On recession probability: 49% is not 100%. And the economy that is being stress-tested here is not a fragile one. GDP growth for 2026 remains forecast at 2.4%. Q1 corporate earnings growth is still projected at 12.5%. The Information Technology sector is expanding profit margins — 29.0% projected versus 25.5% a year ago. These are not the fundamentals of an economy in contraction.
On the market correction: the 2025 playbook is instructive. March 2025 marked the start of the tariffs discussion — one of the worst months in nearly 100 years. Liberation Day on 9 April brought one of the deepest single-day drops in market history. And then: a full-scale recovery in May and June that made those months some of the best in recent history. Those who sold into fear crystallised losses. Those who stayed did not.
The greatest risk remains what it has always been: being out of the market when it decides to move.
PORTFOLIO POSITIONING: CONVICTION MAINTAINED
We have made no reactive changes to the portfolio. This is a deliberate choice, not an oversight.

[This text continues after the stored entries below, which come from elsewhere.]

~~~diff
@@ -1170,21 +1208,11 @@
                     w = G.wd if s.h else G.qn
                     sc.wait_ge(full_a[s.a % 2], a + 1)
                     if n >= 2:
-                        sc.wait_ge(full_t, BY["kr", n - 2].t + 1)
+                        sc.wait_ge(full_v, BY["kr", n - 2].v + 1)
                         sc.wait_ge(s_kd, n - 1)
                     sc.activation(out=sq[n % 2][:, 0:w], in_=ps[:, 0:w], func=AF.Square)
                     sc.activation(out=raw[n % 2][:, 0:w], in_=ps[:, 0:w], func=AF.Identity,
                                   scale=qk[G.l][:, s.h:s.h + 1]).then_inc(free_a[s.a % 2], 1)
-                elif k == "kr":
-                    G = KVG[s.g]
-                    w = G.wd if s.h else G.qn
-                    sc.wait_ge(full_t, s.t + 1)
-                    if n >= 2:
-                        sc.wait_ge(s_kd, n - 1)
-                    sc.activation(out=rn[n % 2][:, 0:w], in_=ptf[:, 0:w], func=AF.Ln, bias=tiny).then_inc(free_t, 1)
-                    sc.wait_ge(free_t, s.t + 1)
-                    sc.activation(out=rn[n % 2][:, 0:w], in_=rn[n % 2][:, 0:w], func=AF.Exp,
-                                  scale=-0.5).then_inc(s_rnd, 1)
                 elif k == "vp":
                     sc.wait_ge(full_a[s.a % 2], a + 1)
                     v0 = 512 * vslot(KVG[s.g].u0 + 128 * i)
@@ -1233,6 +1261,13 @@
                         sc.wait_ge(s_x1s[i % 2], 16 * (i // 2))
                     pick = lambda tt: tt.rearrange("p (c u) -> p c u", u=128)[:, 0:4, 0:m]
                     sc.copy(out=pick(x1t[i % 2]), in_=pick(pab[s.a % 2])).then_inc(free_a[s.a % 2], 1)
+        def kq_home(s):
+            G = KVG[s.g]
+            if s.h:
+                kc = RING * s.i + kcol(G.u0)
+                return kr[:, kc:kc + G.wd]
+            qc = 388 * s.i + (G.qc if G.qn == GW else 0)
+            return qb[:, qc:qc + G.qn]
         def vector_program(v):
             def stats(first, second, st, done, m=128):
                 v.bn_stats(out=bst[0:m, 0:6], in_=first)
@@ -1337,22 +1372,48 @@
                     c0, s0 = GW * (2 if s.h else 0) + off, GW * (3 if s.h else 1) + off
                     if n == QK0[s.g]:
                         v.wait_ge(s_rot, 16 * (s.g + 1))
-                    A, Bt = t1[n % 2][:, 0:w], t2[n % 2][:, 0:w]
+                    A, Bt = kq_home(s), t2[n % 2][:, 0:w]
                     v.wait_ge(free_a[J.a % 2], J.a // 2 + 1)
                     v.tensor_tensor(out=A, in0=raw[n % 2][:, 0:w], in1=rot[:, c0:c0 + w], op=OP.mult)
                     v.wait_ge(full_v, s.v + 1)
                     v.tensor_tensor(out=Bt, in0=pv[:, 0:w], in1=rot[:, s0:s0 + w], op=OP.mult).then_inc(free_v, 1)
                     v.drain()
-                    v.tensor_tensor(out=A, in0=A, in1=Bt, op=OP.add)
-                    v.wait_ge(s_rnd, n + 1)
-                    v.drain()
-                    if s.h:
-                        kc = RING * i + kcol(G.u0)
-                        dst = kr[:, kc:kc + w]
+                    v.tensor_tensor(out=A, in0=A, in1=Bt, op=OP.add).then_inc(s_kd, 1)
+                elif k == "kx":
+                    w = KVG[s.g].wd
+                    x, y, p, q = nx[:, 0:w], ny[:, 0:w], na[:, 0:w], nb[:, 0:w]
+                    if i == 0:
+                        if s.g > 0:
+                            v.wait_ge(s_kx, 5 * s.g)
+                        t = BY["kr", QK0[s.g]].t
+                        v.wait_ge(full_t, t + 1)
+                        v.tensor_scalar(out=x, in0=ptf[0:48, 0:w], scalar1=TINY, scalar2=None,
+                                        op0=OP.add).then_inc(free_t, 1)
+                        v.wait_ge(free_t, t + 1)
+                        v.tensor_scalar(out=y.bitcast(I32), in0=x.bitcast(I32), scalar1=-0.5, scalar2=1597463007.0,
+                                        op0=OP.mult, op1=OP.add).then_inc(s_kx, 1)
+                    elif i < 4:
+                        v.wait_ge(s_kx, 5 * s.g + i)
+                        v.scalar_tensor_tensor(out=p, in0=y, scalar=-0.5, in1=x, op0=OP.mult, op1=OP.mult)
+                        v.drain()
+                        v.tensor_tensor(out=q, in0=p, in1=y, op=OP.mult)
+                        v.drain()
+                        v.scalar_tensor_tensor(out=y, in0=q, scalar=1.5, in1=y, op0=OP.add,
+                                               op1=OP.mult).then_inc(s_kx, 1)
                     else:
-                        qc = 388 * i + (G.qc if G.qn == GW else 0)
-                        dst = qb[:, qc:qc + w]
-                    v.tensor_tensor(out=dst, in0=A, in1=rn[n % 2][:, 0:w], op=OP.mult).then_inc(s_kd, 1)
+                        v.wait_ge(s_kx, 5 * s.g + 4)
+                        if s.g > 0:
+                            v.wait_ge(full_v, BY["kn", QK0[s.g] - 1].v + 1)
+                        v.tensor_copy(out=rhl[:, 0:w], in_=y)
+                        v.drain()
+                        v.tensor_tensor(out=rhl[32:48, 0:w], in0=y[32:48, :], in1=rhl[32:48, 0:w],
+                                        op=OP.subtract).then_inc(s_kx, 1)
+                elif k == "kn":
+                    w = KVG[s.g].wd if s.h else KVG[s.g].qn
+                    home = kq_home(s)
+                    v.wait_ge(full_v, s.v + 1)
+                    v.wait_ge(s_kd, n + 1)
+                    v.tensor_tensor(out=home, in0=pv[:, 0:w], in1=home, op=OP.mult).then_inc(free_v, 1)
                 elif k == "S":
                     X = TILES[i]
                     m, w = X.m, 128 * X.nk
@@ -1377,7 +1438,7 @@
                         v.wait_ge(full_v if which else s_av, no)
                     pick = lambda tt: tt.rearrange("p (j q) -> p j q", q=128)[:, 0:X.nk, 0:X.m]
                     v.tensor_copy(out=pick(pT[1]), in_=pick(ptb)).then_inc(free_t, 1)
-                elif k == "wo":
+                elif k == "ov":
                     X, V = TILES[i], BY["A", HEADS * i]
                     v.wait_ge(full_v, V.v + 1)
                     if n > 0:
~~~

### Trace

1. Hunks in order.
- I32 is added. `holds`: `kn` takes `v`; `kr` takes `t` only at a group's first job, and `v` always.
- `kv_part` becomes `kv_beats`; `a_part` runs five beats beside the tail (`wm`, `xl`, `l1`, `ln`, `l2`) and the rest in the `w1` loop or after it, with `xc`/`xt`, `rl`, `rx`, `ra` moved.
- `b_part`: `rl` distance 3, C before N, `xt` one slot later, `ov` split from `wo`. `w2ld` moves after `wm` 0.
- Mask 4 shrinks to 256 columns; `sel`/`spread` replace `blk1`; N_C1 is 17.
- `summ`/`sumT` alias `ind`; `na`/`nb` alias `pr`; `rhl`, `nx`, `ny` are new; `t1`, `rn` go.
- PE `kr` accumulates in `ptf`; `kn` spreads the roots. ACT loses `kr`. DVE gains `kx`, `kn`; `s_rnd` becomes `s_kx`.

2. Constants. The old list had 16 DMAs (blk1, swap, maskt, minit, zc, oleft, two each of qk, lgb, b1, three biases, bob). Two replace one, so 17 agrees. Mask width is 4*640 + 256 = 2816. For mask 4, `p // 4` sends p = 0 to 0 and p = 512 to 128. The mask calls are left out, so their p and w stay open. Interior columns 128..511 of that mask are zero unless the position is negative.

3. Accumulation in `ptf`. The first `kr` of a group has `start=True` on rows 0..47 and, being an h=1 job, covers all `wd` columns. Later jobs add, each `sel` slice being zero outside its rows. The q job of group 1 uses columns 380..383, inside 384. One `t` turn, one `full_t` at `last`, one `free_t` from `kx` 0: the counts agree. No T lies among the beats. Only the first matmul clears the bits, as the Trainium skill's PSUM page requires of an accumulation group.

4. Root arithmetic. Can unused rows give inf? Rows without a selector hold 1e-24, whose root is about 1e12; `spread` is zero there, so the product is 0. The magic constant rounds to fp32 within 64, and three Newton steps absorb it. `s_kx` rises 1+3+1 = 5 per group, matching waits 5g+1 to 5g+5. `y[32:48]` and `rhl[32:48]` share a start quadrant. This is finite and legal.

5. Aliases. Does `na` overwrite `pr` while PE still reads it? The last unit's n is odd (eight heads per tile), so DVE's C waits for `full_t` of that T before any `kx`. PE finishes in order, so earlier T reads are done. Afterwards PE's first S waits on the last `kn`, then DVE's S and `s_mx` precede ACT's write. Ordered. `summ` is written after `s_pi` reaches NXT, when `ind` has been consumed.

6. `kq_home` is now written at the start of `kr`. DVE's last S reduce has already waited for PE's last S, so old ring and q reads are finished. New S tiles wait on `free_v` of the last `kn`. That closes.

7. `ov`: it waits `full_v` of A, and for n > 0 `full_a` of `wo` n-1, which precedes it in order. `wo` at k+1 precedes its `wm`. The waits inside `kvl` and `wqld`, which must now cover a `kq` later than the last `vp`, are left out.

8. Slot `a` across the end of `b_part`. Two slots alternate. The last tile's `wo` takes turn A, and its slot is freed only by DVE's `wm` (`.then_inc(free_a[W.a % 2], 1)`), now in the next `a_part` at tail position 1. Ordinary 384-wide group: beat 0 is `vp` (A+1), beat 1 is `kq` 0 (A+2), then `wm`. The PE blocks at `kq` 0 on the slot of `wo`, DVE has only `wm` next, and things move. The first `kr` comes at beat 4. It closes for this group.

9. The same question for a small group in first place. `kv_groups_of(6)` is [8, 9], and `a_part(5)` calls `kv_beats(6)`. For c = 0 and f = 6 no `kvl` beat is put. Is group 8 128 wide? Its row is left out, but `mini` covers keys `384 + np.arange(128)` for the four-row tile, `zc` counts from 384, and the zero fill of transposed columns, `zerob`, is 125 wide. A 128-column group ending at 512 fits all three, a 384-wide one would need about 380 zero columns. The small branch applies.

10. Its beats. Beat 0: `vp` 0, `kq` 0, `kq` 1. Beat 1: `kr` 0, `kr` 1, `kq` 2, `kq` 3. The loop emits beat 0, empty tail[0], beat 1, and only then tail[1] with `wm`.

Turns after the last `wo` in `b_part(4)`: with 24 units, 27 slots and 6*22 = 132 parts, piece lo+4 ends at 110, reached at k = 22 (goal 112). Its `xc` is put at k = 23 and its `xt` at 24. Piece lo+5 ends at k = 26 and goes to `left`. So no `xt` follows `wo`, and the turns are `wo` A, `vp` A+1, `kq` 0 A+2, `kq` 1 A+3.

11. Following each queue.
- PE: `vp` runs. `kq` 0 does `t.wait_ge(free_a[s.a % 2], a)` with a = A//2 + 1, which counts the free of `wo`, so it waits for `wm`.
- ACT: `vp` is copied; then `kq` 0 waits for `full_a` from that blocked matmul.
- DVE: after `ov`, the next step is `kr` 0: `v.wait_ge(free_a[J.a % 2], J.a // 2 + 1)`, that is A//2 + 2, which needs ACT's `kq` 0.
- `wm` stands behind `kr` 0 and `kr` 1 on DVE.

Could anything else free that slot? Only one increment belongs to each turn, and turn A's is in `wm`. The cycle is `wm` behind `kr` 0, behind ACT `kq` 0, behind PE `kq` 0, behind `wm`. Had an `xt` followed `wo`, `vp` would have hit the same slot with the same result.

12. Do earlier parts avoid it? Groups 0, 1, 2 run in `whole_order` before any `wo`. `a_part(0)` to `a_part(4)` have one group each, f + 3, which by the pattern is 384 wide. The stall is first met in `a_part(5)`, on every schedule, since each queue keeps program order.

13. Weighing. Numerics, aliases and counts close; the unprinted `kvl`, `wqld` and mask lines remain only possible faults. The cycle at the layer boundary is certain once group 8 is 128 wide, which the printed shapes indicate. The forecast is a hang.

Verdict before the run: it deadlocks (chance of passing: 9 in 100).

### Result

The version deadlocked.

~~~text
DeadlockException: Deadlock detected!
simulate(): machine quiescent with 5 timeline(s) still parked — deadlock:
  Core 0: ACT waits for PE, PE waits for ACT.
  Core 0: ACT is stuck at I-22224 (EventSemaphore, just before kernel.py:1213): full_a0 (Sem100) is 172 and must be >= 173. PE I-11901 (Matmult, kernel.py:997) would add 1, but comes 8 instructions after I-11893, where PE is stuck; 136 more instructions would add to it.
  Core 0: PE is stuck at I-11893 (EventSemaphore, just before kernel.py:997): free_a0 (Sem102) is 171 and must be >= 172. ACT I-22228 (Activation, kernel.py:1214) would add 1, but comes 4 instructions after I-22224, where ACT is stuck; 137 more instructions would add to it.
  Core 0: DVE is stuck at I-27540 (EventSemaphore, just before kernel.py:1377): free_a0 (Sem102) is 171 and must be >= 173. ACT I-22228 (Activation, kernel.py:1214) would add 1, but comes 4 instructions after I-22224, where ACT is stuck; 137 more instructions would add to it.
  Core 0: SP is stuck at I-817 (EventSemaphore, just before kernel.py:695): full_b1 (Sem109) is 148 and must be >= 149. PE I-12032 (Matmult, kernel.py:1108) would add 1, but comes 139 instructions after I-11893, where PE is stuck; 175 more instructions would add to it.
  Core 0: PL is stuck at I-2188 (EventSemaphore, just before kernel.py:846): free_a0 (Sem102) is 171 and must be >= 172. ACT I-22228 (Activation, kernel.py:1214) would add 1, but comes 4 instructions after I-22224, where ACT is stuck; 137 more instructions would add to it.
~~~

Our Barbell architecture — 70% liquid, 30% illiquid — was designed precisely for this type of environment. The meaningful tilt toward hedge fund strategies within the liquid sleeve — representing 40% of our liquid allocation — has done exactly what it was built to do. Our hedge fund sleeve gained 3.12% in Q1, at a time when the S&P 500 lost 7.4% and the Nasdaq entered correction. This is not a coincidence. It is the result of a deliberate allocation decision taken before the storm arrived. In turbulent times, the most disciplined investors do not simply survive — they find a way to compound. Q1 2026 has been a meaningful validation of that approach.
On the illiquid side, our conviction positions remain intact. our private market positions in Anduril, Neuralink, xAI, Crusoe — alongside other illiquid holdings are not derivatives of oil prices or Fed policy. They are positions in the infrastructure of the next decade — built on cash flows, secular demand, and structural necessity that a four-week geopolitical event does not alter. Anduril, in the current environment, has seen its strategic thesis reinforced rather than weakened. We are not sellers.
We are, however, watching three things closely as we move into Q2. First: whether the April 6th Iran deadline produces a material escalation or a further extension — the resolution path will determine how quickly the energy risk premium unwinds. Second: whether the April 28-29 FOMC meeting provides any clarity on the rate path under an energy shock. Third: whether Q1 earnings season, beginning in mid-April, confirms or challenges the 12.5% earnings growth estimate currently priced by the market.
These are the data points that will inform any tactical adjustments. Until they arrive, discipline holds.
A FINAL THOUGHT
Gold at $4,524. The 10-year Treasury at its highest yield since July. The VIX at 31. These are not numbers that suggest complacency — and we are not complacent.
But they are also numbers that have historically marked periods of peak fear, not structural collapse. Every significant drawdown we have navigated — 2020, 2022, 2025 — has felt, in the moment, like the one that would not recover. They all did. The mechanism of recovery is always the same: uncertainty resolves, risk premiums compress, and capital that was patient enough to remain invested captures the return.
We said in January: we would rather be approximately right than precisely mistaken. We stand by that. The thesis has not broken. The environment has worsened. Those are two different things.
It remains a privilege to steward your capital through moments like this. We do not take that trust lightly — and we never will.